In the Senate House of Brussels late on the afternoon of 8 October 1915, the English nurse Edith Cavell and four Belgian and French civilians were sentenced to death by firing squad by a military tribunal of the German General Government of occupied Belgium. Their charge was ‘treason in time of war’ under Paragraph 58 of the German Military Code, which prohibited ‘conducting soldiers to the enemy’. Under a decree of June 1915 issued by General Moritz Freiherr von Bissing, Governor General of Belgium, civilians were tried under military law for activities seen as acting against the German state or the German army.
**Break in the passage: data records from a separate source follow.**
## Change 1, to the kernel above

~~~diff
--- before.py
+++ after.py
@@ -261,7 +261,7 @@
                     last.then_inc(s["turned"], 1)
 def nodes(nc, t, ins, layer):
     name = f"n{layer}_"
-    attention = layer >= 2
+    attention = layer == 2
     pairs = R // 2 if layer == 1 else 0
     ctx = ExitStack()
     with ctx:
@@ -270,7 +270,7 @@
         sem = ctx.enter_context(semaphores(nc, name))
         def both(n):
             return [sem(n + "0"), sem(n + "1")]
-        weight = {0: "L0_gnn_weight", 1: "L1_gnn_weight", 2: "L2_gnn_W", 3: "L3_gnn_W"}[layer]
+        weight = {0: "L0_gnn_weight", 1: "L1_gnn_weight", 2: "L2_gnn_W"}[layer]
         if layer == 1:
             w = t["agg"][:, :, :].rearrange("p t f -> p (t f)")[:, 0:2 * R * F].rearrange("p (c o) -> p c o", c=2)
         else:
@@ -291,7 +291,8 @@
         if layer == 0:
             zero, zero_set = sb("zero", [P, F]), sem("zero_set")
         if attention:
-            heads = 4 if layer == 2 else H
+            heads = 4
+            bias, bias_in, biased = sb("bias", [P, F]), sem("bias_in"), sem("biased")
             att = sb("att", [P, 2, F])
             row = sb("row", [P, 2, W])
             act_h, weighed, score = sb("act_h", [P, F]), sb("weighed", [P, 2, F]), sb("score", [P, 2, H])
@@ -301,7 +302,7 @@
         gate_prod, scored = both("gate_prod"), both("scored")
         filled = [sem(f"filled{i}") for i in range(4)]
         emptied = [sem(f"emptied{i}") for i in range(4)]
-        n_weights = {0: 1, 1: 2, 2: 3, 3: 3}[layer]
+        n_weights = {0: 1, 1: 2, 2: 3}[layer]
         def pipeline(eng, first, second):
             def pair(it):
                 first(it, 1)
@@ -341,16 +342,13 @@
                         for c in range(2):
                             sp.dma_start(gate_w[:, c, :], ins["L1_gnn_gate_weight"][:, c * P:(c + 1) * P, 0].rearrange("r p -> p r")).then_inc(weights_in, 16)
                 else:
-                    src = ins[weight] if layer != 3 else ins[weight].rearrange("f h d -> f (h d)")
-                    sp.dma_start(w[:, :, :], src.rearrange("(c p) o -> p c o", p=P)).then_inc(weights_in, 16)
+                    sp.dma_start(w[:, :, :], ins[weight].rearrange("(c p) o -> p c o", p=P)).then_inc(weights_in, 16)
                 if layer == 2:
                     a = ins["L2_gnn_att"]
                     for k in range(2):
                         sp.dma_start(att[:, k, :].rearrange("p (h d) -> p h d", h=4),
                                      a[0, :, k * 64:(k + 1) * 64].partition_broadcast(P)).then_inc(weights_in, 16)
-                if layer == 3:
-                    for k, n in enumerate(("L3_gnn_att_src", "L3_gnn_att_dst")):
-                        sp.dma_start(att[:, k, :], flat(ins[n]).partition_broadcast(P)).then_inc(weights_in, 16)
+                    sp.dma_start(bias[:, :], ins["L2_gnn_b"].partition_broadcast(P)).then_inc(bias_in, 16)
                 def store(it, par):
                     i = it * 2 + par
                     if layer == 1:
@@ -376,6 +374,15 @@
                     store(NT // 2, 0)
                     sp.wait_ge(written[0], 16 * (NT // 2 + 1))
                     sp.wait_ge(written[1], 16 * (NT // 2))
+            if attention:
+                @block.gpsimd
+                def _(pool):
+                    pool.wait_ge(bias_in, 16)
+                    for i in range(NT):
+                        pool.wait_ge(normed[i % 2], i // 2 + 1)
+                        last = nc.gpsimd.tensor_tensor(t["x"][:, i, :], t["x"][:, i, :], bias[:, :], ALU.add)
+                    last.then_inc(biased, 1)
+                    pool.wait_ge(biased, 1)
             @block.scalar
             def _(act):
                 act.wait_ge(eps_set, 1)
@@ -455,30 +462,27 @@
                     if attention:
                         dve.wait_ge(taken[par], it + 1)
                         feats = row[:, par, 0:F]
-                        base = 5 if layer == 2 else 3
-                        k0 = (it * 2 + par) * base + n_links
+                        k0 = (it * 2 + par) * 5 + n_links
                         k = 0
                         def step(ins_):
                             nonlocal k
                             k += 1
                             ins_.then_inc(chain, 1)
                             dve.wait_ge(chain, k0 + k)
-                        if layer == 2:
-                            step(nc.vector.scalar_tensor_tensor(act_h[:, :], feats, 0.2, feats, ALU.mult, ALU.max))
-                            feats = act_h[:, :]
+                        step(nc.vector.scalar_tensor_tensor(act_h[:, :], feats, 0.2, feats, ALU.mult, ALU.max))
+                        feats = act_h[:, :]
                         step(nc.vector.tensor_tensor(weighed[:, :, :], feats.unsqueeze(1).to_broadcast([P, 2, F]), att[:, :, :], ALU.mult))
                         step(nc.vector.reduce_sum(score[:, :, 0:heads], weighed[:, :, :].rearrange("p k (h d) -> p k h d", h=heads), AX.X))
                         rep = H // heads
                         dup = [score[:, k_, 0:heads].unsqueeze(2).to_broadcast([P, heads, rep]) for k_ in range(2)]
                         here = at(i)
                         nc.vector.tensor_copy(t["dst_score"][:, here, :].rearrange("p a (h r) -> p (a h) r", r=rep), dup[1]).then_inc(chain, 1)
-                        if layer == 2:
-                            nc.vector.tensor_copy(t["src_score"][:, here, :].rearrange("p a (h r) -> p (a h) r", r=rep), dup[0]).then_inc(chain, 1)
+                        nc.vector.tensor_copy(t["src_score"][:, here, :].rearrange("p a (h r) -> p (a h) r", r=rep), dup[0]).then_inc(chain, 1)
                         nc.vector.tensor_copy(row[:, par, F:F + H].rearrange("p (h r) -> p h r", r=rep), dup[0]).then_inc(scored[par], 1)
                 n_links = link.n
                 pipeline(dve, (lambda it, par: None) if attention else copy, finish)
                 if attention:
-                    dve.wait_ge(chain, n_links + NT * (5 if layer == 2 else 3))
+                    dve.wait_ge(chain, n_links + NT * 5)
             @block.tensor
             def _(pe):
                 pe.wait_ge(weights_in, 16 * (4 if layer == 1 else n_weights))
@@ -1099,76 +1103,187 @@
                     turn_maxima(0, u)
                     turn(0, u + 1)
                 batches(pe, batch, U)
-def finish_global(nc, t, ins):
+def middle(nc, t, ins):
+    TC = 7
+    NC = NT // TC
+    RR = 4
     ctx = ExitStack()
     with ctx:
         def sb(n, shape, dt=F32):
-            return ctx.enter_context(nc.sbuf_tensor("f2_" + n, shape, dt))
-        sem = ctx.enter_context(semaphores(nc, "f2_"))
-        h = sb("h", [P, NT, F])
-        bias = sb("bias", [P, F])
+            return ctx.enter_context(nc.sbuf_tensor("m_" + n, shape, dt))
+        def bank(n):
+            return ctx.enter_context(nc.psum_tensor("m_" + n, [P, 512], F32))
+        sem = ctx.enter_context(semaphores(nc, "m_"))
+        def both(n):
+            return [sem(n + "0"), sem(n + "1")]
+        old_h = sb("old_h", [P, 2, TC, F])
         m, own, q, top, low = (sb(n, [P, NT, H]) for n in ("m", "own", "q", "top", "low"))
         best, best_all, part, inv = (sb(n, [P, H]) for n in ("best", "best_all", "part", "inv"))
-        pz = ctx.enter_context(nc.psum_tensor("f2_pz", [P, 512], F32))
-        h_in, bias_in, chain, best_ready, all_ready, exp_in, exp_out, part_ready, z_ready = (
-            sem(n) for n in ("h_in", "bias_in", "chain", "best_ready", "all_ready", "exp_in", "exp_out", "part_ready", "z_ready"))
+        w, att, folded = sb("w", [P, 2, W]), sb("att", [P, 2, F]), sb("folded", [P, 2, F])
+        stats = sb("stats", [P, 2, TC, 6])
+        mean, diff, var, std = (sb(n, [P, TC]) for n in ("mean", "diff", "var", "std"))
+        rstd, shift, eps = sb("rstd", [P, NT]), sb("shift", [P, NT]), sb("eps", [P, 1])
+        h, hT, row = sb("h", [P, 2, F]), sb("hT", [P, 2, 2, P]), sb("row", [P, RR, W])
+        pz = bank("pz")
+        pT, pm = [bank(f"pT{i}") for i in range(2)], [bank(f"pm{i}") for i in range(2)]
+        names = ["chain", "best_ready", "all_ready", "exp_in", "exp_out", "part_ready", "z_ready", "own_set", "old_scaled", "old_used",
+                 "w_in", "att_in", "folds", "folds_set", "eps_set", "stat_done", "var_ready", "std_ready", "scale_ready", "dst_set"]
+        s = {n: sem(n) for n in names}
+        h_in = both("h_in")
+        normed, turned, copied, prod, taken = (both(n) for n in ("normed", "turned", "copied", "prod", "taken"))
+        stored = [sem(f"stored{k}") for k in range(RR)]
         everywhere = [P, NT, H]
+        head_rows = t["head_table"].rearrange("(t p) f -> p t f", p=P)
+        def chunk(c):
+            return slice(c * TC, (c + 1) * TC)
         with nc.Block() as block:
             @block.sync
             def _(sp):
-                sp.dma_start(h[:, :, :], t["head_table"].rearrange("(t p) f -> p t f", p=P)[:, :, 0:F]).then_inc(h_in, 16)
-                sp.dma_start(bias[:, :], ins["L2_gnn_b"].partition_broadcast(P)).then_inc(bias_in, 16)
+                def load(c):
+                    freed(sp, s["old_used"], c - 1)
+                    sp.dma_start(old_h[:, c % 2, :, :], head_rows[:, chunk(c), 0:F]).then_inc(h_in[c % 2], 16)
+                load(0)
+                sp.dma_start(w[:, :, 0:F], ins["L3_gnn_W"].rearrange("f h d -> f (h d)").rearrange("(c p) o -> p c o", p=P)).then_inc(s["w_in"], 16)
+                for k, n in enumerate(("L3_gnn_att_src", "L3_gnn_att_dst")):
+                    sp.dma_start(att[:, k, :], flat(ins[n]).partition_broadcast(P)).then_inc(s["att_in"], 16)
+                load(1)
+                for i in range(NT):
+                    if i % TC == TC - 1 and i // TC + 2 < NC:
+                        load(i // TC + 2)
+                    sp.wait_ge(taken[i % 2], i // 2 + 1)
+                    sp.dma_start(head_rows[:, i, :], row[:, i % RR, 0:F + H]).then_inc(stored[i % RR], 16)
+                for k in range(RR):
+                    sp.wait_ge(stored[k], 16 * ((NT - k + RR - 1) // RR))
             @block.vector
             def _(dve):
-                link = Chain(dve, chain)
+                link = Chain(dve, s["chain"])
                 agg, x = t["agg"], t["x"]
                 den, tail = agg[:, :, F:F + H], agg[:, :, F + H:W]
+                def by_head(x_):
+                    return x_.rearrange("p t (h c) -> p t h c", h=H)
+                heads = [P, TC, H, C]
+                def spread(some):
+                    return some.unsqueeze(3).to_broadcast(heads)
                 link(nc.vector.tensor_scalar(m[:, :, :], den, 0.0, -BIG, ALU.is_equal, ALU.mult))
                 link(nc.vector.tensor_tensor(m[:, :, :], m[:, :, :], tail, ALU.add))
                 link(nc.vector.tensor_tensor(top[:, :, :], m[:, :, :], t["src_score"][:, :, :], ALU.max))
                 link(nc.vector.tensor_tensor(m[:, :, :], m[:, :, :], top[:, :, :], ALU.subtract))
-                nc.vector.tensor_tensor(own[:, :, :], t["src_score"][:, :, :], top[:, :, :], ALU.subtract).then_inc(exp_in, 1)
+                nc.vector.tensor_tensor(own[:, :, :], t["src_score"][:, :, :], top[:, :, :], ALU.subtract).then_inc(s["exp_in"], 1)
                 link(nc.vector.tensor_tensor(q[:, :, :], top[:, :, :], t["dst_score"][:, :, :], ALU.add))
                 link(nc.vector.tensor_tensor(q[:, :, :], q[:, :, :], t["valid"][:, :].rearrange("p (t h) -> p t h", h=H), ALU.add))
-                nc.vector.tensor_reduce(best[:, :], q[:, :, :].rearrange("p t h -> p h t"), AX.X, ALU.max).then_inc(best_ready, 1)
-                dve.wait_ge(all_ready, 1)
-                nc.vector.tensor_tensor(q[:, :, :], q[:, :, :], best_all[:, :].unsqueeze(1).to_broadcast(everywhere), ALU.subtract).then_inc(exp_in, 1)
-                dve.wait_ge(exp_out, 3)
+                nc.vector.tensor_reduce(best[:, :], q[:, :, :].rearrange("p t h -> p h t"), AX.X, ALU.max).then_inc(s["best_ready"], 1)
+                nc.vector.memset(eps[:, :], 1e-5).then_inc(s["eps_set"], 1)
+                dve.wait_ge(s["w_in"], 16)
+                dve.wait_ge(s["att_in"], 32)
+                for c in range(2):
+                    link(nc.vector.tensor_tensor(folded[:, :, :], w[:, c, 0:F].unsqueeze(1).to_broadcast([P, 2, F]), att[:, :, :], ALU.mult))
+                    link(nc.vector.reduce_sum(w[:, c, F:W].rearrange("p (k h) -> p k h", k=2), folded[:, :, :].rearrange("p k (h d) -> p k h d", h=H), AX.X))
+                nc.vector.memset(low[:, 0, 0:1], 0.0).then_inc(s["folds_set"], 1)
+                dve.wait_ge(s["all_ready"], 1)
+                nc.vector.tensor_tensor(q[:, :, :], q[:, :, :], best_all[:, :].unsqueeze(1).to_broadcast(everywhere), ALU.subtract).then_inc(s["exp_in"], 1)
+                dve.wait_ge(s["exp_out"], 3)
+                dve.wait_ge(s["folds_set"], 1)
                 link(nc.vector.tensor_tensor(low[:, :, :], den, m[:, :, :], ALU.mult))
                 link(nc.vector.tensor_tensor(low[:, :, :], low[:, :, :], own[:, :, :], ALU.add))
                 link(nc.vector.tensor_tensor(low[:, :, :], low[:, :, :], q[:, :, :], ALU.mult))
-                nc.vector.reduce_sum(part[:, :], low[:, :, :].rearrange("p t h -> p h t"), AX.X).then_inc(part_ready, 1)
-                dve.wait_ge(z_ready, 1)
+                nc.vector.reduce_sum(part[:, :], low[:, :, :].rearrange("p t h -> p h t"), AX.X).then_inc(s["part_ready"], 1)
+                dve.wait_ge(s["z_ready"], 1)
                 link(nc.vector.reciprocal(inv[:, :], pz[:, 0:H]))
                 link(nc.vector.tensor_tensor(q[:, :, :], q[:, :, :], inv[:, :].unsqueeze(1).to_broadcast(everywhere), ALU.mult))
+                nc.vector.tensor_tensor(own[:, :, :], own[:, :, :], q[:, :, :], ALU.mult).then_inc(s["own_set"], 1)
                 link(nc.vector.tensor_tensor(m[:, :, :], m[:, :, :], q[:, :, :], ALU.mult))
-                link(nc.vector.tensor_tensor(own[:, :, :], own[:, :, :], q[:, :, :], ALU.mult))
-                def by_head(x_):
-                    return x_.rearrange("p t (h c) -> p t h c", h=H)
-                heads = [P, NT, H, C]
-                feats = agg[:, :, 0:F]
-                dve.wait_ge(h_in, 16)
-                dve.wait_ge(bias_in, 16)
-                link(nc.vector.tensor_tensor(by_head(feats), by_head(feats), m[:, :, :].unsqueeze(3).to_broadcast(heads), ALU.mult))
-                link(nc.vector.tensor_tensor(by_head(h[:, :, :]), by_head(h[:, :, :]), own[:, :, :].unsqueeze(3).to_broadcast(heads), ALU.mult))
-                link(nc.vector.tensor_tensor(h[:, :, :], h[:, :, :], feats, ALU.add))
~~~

On 10 October, Traugott von Sauberzweig, the Military Governor of Brussels, confirmed Cavell’s sentence with ‘immediate effect’. Diplomatic personnel then spent frantic nocturnal hours seeking to stay the sentence, led by Brand Whitlock, head of the American legation in Belgium, and the Spanish Marquis de Villalobar. Baron Oscar von der Lancken, the German civilian Governor-General, appealed in vain to von Sauberzweig. In the early morning of the 11 October, Cavell and the clandestine Belgian journalist Philippe Baucq were shot and buried at the Tir National firing range in northeast Brussels. The good offices of Whitlock, plus representations from the Pope, King Alfonso of Spain and other European royalty, secured the commutation of the other sentences to life imprisonment. Most of these were released at the war’s end.1

Keywords

National Archive Australian Theatre Military Tribunal Sonic Boom Home Front 
These keywords were added by machine and not by the authors. This process is experimental and the keywords may be updated as the learning algorithm improves.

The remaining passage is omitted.